Cooking up a storm
For owners of the award-winning Birmingham street food vendor The English Indian, their business isn’t just a job, it’s a labour of love. Anna and James have poured the passion, enthusiasm and adoration for India into their every dish. Their travels around India, as well as their home-grown love of food, are reflected in the unique blend of flavour and spice they offer. Fusion dishes as delectable as ‘Indian Fish and Chips’ – that is, fresh pakora battered cod with chat masala seasoned chips – are proof of the culinary creativity that’s at play in The English Indian’s kitchen.
From a side project James started in 2015, this taste-bud-tingling business is now the couple’s full-time job. They even walked away with first place at the Central heat of the British Street Food Awards back in June, championed by the all-important People’s Vote. The next stop for the couple? Manchester, where they will go head to head with the country’s leading innovators of food at the British Street Food Awards in September. After that, they hope to get themselves a set of wheels and turn their humble food stand into a rocking food truck.
The English Indian is a roaring success thanks to the passion of its owners, the enthusiasm of its customers and the smooth running of its day to day sales. With Square, they found that taking card payments didn’t have to mean taking time away from their foodie passions.
No Bad Aftertaste
Anna and James signed up to Square after running their business as a cash-only venture. Unsurprisingly, they found cash to be a less than ideal route for a burgeoning business. With ever-increasing admin and trips to the bank after a busy day of serving hungry punters, they needed a change. James happily reflects, “The process with Square was seamless, we signed up in one day and the Reader arrived two days later.”
The addition of Square to their daily transactions has transformed the way they work and taken away the worry of hunting down every last penny. Their money is safe, secure and where they need it to be, “We always receive our money the next working day after transactions are taken, instead of having to wait almost a week as with other companies in our previous businesses.”
And it’s not just the people behind the counter of The English Indian who have fallen in love with Square, the customers on the other side enjoy the convenience of paying by card, and as James says, the Square reader makes a great impression, “The customers love it too – it’s always great seeing the look on their faces when being presented with the Square reader or iPad screen.”
Spicing Up Payments
James and Anna aren’t newcomers to owning a business. Before The English Indian they ran a clothes shop, and since growing from a one-manned tandoori oven in their back garden, The English Indian has enjoyed stints as a pub curry night, a traveling pop-up and is now an ordained member of the Digbeth Dining Club, whose market events sees the couple serve up to 300 servings on market days.

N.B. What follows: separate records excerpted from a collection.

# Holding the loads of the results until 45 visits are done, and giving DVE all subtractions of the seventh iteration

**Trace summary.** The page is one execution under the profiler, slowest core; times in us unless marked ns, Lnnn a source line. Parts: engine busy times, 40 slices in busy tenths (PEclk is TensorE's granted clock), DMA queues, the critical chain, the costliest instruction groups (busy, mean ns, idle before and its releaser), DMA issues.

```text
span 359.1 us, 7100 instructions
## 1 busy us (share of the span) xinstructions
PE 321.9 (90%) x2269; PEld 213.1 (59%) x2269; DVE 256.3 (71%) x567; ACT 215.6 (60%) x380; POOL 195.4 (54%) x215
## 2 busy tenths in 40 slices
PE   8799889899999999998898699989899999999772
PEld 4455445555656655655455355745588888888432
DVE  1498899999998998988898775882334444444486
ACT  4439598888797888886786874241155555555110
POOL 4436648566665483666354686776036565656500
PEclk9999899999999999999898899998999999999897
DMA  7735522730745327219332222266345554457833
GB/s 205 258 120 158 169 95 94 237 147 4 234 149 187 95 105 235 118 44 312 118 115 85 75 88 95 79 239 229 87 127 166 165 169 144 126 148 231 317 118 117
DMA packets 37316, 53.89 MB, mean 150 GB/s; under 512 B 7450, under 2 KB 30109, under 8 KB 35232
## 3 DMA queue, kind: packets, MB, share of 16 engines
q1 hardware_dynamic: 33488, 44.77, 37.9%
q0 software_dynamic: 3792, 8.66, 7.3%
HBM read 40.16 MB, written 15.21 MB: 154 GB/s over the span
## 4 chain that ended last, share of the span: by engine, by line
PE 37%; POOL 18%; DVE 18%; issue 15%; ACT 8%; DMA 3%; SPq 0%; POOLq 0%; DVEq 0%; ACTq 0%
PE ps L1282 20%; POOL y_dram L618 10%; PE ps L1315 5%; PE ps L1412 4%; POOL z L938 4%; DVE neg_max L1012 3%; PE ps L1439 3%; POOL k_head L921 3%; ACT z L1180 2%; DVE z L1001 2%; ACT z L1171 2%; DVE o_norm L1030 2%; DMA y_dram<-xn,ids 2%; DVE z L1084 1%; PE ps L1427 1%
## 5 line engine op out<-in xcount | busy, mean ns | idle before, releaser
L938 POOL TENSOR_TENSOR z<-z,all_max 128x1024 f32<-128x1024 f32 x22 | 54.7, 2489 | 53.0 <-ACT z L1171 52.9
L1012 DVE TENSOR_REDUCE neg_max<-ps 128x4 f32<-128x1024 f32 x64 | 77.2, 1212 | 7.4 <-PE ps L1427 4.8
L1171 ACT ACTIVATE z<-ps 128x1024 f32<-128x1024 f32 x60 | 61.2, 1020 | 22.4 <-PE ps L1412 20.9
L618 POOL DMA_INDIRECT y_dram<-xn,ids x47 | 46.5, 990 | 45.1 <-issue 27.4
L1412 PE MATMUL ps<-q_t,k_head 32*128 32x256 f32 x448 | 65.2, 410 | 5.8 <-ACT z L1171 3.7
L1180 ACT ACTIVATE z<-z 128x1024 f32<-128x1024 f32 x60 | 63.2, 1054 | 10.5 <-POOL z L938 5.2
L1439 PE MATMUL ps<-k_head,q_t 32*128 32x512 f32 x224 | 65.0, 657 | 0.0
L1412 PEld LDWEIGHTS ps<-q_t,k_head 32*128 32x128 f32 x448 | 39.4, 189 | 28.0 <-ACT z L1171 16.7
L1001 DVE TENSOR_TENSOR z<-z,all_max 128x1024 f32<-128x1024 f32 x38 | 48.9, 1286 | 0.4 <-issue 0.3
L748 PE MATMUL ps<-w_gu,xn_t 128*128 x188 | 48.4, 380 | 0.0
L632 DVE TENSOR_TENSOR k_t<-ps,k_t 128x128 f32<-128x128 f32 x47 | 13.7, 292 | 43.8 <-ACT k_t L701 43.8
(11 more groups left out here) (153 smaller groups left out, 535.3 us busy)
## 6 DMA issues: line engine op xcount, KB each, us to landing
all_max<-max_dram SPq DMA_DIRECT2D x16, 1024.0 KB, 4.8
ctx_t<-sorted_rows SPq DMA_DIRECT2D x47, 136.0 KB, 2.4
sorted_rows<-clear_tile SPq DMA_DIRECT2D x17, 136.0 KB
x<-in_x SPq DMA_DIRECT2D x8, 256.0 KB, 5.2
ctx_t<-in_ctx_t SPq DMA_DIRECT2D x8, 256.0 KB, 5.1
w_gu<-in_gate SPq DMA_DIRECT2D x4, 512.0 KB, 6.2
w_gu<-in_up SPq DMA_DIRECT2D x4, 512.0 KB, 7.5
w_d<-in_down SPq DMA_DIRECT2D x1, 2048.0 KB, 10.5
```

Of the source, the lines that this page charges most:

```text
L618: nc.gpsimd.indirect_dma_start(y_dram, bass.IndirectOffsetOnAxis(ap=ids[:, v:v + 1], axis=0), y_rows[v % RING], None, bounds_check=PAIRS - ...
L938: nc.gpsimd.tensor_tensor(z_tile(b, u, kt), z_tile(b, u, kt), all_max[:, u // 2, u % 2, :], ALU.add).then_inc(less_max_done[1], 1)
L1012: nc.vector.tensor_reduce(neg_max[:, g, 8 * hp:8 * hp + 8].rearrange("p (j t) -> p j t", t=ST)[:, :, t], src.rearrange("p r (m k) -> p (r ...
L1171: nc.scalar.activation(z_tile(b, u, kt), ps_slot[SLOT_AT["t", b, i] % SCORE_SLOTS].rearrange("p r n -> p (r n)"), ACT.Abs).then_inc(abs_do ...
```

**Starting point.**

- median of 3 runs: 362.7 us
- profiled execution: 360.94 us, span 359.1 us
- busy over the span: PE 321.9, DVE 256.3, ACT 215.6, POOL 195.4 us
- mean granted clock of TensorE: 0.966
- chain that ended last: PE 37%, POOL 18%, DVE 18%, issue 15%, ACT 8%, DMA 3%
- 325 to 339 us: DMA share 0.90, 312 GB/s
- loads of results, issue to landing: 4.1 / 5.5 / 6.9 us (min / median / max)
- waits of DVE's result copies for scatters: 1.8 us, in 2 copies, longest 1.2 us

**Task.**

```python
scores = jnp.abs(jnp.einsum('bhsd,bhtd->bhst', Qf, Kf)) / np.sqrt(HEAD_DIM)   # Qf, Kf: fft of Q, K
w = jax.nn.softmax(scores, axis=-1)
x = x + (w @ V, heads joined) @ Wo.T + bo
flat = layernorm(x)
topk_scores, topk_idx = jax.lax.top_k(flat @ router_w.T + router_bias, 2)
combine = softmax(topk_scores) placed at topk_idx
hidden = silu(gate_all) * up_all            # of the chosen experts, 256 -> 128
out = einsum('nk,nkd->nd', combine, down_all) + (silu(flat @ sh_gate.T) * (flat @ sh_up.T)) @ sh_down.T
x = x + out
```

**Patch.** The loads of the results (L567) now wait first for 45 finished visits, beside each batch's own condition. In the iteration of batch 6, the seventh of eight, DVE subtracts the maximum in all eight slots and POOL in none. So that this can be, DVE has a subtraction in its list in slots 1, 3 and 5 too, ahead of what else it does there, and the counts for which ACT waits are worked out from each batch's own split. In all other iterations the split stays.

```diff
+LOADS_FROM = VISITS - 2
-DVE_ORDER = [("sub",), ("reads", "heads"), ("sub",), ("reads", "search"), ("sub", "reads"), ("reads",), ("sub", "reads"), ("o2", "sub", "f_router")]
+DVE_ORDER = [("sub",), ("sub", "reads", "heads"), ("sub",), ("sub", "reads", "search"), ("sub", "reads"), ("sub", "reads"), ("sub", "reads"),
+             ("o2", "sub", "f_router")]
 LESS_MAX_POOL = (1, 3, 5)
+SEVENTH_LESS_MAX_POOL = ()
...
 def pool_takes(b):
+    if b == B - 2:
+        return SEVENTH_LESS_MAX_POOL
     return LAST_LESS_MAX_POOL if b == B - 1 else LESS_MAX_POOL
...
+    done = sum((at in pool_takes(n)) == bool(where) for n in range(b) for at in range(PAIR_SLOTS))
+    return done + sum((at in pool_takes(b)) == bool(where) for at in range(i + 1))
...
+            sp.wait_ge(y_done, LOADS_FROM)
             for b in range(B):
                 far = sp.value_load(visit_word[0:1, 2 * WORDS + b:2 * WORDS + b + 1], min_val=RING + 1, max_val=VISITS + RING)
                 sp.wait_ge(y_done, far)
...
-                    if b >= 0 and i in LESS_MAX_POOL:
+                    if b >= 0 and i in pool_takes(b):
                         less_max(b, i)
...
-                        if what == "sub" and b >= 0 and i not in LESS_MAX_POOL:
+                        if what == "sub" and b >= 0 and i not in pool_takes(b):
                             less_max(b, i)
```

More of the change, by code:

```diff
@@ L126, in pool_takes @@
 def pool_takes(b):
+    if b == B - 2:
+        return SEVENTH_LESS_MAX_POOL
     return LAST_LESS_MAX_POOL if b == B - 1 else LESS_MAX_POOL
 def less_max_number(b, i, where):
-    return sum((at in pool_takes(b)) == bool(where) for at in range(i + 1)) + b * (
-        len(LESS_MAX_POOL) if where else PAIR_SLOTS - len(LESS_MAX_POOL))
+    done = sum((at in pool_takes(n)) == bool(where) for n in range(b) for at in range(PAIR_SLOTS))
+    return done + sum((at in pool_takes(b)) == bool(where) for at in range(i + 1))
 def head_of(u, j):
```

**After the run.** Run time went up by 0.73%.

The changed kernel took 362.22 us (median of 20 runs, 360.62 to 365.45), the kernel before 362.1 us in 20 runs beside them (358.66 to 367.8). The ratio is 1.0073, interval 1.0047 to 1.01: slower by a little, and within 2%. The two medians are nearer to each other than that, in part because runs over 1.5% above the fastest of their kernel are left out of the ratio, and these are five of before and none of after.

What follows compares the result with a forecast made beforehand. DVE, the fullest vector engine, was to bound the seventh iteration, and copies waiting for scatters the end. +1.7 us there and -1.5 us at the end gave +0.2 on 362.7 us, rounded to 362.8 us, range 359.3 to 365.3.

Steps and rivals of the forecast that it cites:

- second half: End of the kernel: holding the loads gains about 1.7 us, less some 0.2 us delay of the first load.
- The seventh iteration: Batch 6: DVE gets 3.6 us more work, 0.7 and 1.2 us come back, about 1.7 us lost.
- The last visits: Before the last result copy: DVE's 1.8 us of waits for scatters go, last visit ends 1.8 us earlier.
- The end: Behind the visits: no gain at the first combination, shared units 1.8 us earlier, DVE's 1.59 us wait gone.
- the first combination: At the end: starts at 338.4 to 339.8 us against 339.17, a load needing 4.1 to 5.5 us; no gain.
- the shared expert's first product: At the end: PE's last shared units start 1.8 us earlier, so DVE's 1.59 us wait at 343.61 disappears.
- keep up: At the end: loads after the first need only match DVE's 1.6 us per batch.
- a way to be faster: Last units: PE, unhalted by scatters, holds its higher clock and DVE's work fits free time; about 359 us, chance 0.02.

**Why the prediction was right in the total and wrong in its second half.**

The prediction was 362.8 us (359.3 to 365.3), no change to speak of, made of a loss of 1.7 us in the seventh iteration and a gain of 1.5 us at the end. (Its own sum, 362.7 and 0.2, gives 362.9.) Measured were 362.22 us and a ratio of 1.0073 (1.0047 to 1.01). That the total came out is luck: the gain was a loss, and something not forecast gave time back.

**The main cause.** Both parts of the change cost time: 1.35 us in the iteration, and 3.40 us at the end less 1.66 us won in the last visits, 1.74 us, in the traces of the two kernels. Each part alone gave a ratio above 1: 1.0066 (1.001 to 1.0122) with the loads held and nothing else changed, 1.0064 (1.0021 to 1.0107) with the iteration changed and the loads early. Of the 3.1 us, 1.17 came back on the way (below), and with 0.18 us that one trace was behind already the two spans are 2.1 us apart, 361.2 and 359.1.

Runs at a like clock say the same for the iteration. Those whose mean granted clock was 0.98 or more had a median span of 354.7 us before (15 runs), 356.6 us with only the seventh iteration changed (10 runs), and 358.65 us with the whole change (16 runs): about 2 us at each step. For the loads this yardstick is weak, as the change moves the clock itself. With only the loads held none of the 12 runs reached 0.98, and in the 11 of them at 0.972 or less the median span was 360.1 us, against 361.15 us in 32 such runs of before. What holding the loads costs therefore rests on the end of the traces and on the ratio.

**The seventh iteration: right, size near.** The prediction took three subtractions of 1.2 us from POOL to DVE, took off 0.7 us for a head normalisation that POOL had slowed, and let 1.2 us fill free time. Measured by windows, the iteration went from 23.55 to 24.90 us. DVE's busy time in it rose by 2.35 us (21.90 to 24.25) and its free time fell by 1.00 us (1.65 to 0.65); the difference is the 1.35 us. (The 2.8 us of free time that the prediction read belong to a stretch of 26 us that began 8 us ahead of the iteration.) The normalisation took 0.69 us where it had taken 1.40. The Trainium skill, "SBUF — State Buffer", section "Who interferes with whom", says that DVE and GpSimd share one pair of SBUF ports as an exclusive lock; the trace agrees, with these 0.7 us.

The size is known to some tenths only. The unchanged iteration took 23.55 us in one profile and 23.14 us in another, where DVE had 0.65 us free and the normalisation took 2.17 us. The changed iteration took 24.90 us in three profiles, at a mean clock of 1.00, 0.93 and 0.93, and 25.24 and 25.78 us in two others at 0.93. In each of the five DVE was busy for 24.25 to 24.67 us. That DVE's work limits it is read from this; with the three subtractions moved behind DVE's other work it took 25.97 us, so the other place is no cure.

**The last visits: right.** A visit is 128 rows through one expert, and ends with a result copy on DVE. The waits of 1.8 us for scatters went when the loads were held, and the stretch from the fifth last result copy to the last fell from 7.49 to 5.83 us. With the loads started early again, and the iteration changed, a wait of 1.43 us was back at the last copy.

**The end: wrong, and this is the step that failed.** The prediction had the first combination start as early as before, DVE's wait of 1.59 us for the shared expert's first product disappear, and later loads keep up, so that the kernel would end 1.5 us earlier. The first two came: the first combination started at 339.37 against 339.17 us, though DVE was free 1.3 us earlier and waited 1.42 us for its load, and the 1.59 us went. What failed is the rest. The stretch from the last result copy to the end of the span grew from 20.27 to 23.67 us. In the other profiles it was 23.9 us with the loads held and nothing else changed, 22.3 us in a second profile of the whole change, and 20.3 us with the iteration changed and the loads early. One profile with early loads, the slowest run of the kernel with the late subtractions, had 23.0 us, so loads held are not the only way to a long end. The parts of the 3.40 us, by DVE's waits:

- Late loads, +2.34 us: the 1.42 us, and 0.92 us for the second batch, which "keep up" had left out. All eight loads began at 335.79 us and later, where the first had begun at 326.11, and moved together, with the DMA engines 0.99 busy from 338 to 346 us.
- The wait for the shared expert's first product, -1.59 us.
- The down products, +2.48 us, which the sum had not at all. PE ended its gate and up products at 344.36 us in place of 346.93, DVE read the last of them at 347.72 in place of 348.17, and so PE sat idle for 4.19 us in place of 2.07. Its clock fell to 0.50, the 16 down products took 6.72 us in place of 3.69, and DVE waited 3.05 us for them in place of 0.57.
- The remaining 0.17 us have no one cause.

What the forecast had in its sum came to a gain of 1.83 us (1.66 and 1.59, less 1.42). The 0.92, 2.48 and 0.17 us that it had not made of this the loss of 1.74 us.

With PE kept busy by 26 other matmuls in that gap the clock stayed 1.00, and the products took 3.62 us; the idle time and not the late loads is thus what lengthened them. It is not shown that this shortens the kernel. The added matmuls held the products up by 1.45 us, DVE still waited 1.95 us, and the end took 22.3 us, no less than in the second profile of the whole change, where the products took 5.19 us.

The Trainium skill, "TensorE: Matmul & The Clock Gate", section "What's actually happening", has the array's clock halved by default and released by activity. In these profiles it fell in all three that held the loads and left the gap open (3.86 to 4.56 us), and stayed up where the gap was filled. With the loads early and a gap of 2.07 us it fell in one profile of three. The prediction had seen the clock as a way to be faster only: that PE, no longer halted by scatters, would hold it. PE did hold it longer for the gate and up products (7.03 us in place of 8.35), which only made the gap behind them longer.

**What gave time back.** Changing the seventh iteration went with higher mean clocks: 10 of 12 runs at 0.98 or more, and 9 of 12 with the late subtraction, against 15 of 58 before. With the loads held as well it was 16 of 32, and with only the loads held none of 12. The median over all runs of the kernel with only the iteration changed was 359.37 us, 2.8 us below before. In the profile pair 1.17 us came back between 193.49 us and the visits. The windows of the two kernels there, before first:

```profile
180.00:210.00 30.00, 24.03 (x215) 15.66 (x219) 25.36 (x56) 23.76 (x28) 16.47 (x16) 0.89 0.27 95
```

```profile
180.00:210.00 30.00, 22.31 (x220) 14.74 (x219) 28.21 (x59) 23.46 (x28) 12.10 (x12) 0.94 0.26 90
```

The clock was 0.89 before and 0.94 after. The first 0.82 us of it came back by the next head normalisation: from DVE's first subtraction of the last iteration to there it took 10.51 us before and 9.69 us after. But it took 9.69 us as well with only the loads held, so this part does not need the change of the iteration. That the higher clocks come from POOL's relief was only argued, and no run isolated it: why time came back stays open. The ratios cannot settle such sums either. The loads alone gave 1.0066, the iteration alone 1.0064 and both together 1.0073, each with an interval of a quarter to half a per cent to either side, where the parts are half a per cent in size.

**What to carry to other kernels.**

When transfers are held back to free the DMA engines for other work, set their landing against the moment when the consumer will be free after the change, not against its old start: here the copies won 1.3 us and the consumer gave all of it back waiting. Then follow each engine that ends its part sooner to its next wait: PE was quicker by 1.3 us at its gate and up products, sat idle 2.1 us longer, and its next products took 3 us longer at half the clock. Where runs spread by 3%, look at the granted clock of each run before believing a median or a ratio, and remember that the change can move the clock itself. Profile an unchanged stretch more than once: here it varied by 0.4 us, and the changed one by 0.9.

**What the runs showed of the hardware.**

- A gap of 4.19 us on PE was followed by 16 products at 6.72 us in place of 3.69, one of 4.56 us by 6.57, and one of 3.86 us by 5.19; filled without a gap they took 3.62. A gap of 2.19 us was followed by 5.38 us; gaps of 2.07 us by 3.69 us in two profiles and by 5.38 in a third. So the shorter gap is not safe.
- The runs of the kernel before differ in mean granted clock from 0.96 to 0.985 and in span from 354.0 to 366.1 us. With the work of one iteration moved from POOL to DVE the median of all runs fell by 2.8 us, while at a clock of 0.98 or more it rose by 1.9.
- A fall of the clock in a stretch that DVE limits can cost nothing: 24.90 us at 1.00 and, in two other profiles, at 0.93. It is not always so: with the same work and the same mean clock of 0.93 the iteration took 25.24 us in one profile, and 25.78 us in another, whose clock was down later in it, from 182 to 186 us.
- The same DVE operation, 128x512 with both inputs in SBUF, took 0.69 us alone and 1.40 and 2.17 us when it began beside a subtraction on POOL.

With an increasingly impressive portfolio of events, locations and happy diners, The English Indian is becoming something of a trailblazer in the foodie arena, not least because of their secret weapon: Square. James remains shocked that other food vendors haven’t recognised the transformative power of a card reader,
“We’re always being told that we are the only company at food festivals taking card, which we can’t understand as it is cheaper and easier using Square than it is to deposit cash.” Has it all been smooth sailing? Yes, in fact, as James cheerfully concludes, “We haven’t had any problems at all.”
And when the last helping is served and the washing up is done for the last time? Anna and James say they’re heading to the country that started it all, to retire in India.